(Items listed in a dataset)
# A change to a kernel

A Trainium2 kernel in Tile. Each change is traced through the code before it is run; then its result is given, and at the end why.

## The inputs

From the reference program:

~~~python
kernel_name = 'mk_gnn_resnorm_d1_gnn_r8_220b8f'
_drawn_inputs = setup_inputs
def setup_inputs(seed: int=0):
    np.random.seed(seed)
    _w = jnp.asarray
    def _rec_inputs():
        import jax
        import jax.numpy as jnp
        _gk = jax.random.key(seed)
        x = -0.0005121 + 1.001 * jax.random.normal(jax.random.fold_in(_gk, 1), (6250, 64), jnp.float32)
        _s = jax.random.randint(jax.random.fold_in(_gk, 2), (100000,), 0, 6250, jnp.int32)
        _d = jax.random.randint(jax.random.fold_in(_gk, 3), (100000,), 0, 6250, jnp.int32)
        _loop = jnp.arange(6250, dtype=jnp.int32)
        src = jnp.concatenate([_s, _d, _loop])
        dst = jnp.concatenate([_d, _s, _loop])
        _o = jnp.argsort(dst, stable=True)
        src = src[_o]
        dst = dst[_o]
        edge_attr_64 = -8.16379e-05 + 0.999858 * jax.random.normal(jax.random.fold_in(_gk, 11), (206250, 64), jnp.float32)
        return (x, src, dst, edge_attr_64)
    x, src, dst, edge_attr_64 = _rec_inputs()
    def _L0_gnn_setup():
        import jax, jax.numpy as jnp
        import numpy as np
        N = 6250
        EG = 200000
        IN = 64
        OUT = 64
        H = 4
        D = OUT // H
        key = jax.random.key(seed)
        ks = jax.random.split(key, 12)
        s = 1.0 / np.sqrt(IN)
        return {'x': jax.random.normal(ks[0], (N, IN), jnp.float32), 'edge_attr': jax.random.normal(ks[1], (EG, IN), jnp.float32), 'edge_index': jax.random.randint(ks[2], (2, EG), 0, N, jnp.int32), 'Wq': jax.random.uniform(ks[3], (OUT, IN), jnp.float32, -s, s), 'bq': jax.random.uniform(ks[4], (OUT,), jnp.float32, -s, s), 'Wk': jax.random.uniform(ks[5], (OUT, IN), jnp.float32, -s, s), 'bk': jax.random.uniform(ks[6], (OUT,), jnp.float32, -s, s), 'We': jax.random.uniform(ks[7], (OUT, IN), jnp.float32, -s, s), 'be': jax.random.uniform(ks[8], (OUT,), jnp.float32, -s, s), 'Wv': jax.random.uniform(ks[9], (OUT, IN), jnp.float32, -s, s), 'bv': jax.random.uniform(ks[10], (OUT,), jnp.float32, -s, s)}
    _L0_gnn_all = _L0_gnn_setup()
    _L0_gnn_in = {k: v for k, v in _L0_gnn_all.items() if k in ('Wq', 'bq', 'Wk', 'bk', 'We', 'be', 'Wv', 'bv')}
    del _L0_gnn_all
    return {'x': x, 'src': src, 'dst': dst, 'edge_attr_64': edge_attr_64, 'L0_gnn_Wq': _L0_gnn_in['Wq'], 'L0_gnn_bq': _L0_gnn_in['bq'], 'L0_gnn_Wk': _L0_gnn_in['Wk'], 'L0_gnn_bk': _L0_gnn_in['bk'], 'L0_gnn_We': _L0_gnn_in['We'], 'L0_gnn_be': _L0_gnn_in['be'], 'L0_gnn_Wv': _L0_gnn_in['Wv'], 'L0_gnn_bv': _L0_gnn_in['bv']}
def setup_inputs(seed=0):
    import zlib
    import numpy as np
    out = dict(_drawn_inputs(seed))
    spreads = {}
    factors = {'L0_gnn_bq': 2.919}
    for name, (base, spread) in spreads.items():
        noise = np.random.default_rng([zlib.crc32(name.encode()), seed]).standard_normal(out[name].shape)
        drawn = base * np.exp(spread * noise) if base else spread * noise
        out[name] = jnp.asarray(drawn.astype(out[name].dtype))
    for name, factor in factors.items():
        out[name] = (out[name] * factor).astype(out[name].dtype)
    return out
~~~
...
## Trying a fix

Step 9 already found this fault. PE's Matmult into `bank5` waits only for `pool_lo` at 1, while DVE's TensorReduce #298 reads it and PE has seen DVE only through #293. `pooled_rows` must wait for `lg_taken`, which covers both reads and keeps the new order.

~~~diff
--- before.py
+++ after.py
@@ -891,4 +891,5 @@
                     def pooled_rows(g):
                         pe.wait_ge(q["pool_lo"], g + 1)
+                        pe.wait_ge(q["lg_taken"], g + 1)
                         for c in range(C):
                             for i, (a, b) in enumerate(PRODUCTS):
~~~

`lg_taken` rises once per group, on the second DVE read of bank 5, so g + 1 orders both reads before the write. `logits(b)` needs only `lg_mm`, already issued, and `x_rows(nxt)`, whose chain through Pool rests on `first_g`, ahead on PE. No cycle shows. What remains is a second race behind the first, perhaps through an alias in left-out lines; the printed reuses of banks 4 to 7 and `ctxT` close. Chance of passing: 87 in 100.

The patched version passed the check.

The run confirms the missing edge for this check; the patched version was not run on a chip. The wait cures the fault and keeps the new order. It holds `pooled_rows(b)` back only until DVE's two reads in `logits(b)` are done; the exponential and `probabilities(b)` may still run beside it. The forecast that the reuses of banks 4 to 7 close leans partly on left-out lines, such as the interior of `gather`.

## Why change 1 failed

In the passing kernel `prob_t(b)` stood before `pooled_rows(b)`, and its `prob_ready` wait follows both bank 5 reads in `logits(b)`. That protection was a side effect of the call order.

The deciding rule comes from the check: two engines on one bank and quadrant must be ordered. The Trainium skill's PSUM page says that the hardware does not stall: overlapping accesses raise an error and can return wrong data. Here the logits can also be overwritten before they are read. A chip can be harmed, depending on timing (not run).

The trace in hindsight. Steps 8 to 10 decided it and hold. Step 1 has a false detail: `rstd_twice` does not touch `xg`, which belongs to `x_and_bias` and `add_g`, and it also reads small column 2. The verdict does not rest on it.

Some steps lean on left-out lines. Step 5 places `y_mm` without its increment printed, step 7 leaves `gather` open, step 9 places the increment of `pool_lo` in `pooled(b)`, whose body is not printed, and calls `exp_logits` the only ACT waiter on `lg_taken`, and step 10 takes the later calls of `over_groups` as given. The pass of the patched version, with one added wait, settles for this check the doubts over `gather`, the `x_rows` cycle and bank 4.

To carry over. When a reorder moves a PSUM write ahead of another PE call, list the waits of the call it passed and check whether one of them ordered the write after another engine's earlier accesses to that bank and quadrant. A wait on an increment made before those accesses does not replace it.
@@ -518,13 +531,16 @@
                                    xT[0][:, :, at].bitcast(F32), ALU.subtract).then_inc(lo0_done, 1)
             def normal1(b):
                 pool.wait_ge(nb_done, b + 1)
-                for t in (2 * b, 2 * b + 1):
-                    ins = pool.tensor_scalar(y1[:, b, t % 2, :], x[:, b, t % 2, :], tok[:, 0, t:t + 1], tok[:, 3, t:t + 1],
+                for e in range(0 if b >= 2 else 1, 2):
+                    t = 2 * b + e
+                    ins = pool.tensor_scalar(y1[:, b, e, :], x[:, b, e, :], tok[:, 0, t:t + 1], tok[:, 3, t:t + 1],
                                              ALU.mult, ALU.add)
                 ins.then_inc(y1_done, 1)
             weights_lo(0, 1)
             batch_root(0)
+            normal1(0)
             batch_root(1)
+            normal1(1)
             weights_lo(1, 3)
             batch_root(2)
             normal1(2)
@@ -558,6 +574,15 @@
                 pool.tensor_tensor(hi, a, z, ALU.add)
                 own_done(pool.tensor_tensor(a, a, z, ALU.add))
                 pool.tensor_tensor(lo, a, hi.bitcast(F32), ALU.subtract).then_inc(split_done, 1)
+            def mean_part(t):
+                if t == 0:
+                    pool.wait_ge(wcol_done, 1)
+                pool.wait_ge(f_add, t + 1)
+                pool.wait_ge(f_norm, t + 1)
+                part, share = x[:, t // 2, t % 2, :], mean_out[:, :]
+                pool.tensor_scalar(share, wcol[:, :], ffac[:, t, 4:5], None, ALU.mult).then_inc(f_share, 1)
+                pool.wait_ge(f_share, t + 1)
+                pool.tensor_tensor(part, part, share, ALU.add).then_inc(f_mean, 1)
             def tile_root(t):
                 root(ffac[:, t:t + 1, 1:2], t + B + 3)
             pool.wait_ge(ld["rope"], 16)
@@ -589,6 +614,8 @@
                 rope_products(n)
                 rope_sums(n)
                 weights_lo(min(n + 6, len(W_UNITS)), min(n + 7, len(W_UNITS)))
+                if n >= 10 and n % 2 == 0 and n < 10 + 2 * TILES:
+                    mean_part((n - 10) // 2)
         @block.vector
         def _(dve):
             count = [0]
--
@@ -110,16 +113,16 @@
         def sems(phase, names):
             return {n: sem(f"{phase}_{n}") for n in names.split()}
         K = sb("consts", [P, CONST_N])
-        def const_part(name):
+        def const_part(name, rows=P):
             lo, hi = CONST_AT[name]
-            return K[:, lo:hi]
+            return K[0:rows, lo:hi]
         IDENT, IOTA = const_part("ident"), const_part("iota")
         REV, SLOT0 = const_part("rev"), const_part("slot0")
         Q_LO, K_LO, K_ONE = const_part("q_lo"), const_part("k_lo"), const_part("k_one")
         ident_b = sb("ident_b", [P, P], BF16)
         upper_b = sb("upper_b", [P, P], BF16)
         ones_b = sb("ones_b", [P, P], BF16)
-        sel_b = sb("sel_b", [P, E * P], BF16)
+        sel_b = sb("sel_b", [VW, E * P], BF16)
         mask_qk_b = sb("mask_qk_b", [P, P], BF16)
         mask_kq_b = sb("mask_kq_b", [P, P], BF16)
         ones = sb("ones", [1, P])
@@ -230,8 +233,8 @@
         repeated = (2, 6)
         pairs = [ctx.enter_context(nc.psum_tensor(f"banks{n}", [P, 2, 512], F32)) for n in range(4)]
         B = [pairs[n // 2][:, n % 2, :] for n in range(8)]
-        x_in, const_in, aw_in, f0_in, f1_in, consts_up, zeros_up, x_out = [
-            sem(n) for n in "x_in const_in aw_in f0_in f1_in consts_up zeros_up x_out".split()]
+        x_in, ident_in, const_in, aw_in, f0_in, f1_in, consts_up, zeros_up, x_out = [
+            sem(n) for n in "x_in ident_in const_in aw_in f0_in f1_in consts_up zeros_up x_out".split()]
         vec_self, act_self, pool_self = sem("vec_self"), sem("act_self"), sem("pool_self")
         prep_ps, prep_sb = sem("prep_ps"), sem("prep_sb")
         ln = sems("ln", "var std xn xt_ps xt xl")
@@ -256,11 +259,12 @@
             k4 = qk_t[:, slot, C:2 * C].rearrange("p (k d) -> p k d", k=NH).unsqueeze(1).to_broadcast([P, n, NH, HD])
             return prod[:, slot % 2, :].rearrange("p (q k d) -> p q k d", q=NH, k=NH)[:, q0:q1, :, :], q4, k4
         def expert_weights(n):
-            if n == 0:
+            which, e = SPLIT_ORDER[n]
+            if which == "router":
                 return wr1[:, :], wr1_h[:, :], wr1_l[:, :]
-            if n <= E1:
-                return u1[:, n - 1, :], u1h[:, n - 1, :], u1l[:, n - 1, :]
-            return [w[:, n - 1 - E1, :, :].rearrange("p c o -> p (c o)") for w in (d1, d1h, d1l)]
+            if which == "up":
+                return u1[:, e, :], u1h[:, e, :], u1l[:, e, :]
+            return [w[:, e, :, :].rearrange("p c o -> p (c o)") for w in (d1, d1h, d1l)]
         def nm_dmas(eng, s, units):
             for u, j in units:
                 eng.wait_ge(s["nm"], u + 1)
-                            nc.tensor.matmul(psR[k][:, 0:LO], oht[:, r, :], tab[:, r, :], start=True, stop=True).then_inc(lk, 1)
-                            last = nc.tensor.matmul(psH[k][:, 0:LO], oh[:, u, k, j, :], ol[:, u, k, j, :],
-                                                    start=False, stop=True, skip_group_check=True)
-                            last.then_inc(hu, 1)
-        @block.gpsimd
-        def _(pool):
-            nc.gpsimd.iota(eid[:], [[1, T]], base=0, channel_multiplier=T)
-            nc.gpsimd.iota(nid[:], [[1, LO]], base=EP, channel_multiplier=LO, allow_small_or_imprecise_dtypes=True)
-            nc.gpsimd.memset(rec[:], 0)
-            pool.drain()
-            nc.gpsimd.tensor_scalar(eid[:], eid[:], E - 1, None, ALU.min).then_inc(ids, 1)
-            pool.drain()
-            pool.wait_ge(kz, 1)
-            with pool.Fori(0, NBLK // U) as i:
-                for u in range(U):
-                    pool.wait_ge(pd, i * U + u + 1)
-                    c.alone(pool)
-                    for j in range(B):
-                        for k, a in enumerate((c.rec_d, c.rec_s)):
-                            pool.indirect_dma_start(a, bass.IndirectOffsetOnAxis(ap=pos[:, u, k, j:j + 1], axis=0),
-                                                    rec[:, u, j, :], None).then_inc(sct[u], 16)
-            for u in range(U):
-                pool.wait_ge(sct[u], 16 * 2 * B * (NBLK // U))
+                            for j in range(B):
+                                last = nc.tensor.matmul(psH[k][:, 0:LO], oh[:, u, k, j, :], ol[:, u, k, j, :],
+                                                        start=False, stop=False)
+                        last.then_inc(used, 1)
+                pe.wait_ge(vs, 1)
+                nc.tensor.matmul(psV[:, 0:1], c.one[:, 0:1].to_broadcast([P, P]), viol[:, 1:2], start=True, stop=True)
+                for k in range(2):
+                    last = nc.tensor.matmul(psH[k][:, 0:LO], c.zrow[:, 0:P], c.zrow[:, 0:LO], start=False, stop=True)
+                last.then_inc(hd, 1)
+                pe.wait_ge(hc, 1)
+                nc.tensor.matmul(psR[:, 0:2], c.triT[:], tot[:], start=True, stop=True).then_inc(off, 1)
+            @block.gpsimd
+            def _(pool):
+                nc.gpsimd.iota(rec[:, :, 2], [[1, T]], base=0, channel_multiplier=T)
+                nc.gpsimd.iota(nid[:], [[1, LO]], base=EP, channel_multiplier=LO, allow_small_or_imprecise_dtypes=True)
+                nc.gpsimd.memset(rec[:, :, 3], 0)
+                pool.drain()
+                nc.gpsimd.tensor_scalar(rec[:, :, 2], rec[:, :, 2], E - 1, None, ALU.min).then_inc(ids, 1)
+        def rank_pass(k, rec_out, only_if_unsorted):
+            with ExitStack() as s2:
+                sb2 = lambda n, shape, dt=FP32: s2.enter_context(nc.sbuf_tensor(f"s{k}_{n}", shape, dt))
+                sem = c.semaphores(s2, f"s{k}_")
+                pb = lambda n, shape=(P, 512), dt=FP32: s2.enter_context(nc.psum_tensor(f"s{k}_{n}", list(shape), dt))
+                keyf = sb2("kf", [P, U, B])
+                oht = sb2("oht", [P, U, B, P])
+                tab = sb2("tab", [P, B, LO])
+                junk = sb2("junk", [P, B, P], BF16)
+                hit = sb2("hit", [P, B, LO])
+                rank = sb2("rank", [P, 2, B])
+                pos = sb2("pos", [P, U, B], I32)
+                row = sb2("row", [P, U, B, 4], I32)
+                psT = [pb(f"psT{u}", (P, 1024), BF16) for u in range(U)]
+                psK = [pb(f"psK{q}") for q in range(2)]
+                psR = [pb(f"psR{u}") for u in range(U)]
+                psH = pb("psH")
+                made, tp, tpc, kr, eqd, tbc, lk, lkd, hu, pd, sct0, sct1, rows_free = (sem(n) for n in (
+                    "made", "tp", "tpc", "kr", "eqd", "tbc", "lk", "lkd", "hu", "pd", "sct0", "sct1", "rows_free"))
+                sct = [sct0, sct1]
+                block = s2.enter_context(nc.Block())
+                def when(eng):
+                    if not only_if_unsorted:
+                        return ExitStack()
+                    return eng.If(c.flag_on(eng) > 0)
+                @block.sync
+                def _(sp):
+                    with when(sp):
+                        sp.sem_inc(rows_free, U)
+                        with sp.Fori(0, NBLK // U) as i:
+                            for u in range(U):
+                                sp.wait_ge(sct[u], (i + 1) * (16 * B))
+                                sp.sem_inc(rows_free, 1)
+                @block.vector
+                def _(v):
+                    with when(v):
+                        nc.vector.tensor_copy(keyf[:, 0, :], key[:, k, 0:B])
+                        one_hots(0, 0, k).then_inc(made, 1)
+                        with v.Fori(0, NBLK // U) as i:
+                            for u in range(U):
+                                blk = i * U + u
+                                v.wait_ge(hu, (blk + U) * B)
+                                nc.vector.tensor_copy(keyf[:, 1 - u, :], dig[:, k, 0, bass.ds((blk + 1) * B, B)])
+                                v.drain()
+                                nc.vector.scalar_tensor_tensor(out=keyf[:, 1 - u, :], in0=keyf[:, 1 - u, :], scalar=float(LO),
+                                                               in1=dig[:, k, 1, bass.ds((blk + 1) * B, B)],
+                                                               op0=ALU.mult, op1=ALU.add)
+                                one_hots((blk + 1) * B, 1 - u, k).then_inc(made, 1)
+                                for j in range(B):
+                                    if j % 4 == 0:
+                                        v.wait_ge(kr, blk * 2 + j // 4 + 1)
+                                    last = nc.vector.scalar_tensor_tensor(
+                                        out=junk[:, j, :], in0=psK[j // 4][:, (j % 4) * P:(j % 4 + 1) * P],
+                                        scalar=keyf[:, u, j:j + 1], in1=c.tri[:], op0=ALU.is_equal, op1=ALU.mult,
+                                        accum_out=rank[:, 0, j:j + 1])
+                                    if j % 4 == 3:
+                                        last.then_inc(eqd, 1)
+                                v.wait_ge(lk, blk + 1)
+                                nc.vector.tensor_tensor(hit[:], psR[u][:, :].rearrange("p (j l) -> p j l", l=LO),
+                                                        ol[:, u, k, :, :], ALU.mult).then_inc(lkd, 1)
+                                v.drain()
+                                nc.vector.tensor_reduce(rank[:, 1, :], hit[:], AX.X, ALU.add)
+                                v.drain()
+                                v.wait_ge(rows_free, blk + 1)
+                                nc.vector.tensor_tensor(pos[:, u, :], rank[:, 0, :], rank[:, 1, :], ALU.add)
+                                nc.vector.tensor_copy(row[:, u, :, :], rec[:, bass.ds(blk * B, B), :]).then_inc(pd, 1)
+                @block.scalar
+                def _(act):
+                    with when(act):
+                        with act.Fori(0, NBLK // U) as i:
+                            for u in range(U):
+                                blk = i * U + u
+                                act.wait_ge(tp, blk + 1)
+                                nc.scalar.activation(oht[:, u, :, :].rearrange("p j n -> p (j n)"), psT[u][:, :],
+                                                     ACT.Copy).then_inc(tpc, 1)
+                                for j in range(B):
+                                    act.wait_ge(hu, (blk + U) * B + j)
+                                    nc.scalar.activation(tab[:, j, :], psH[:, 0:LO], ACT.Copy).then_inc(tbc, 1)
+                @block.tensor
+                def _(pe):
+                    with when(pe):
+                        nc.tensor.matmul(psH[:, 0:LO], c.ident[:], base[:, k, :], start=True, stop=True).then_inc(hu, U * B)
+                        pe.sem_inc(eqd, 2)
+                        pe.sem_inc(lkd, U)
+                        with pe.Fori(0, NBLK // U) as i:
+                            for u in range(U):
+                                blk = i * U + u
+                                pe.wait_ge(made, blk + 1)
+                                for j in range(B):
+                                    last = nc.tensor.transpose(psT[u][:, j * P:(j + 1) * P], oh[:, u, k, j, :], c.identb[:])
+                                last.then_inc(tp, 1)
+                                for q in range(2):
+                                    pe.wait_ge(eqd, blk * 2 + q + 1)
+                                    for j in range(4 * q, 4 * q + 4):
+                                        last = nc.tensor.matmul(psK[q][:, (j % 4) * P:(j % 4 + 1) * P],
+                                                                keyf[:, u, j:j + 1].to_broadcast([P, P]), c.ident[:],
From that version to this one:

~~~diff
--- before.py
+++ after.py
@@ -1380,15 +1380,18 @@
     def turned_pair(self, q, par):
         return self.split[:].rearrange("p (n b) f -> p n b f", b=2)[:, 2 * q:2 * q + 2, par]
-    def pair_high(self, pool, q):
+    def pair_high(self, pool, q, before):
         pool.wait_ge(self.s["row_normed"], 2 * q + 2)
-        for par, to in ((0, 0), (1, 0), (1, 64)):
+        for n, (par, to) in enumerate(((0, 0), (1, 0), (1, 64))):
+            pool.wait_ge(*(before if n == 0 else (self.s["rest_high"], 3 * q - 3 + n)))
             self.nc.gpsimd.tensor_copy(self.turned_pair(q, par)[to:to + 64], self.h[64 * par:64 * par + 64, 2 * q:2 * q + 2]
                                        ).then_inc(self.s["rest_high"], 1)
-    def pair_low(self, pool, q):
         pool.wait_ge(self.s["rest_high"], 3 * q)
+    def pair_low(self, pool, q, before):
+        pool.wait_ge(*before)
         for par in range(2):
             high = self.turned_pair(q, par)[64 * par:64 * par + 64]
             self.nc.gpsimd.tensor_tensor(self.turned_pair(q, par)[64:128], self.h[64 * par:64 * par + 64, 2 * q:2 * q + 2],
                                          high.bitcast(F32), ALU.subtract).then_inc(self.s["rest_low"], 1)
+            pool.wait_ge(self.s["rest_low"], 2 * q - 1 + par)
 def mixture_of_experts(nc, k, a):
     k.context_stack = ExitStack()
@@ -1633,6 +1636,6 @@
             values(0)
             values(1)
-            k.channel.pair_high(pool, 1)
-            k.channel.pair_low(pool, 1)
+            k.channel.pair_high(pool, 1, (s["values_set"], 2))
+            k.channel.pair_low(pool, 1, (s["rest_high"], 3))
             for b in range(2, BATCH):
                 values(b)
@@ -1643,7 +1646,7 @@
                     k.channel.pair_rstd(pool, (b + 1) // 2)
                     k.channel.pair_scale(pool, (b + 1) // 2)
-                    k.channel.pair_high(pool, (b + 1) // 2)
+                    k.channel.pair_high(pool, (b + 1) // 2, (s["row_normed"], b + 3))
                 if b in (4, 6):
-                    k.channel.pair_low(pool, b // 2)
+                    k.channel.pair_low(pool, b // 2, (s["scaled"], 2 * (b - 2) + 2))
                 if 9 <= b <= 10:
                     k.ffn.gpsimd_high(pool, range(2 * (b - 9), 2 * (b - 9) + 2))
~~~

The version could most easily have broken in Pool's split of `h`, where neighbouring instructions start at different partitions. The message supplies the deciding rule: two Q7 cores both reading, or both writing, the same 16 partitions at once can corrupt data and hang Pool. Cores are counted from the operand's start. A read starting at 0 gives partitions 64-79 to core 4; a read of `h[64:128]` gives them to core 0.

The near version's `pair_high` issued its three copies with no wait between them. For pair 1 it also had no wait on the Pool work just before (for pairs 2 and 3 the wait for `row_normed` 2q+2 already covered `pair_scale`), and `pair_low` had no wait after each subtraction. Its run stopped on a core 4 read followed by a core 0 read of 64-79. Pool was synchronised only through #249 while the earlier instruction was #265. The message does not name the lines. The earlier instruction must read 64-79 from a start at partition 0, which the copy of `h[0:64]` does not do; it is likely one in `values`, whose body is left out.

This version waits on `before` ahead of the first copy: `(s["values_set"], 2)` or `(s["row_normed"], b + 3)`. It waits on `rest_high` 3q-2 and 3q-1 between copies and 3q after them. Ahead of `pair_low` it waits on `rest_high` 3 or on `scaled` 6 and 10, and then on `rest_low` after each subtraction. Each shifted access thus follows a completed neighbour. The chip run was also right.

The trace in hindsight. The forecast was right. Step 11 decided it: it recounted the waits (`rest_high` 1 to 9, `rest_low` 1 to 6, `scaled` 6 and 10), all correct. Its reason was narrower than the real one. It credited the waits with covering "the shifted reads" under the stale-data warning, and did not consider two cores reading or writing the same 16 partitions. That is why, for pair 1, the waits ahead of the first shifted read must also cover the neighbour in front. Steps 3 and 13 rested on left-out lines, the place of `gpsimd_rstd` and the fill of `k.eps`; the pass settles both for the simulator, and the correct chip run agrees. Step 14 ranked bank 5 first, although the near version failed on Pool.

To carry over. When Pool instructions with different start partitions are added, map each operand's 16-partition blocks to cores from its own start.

§ Goal of the exercise:
Using the data above, extract exactly the lines from the one that holds "# A change to a kernel" to the one that holds "x, src, dst, edge_attr_64 = _rec_inputs()", both ends included, and no others.

§ Exercise response:
# A change to a kernel

A Trainium2 kernel in Tile. Each change is traced through the code before it is run; then its result is given, and at the end why.

## The inputs

From the reference program:

~~~python
kernel_name = 'mk_gnn_resnorm_d1_gnn_r8_220b8f'
_drawn_inputs = setup_inputs
def setup_inputs(seed: int=0):
    np.random.seed(seed)
    _w = jnp.asarray
    def _rec_inputs():
        import jax
        import jax.numpy as jnp
        _gk = jax.random.key(seed)
        x = -0.0005121 + 1.001 * jax.random.normal(jax.random.fold_in(_gk, 1), (6250, 64), jnp.float32)
        _s = jax.random.randint(jax.random.fold_in(_gk, 2), (100000,), 0, 6250, jnp.int32)
        _d = jax.random.randint(jax.random.fold_in(_gk, 3), (100000,), 0, 6250, jnp.int32)
        _loop = jnp.arange(6250, dtype=jnp.int32)
        src = jnp.concatenate([_s, _d, _loop])
        dst = jnp.concatenate([_d, _s, _loop])
        _o = jnp.argsort(dst, stable=True)
        src = src[_o]
        dst = dst[_o]
        edge_attr_64 = -8.16379e-05 + 0.999858 * jax.random.normal(jax.random.fold_in(_gk, 11), (206250, 64), jnp.float32)
        return (x, src, dst, edge_attr_64)
    x, src, dst, edge_attr_64 = _rec_inputs()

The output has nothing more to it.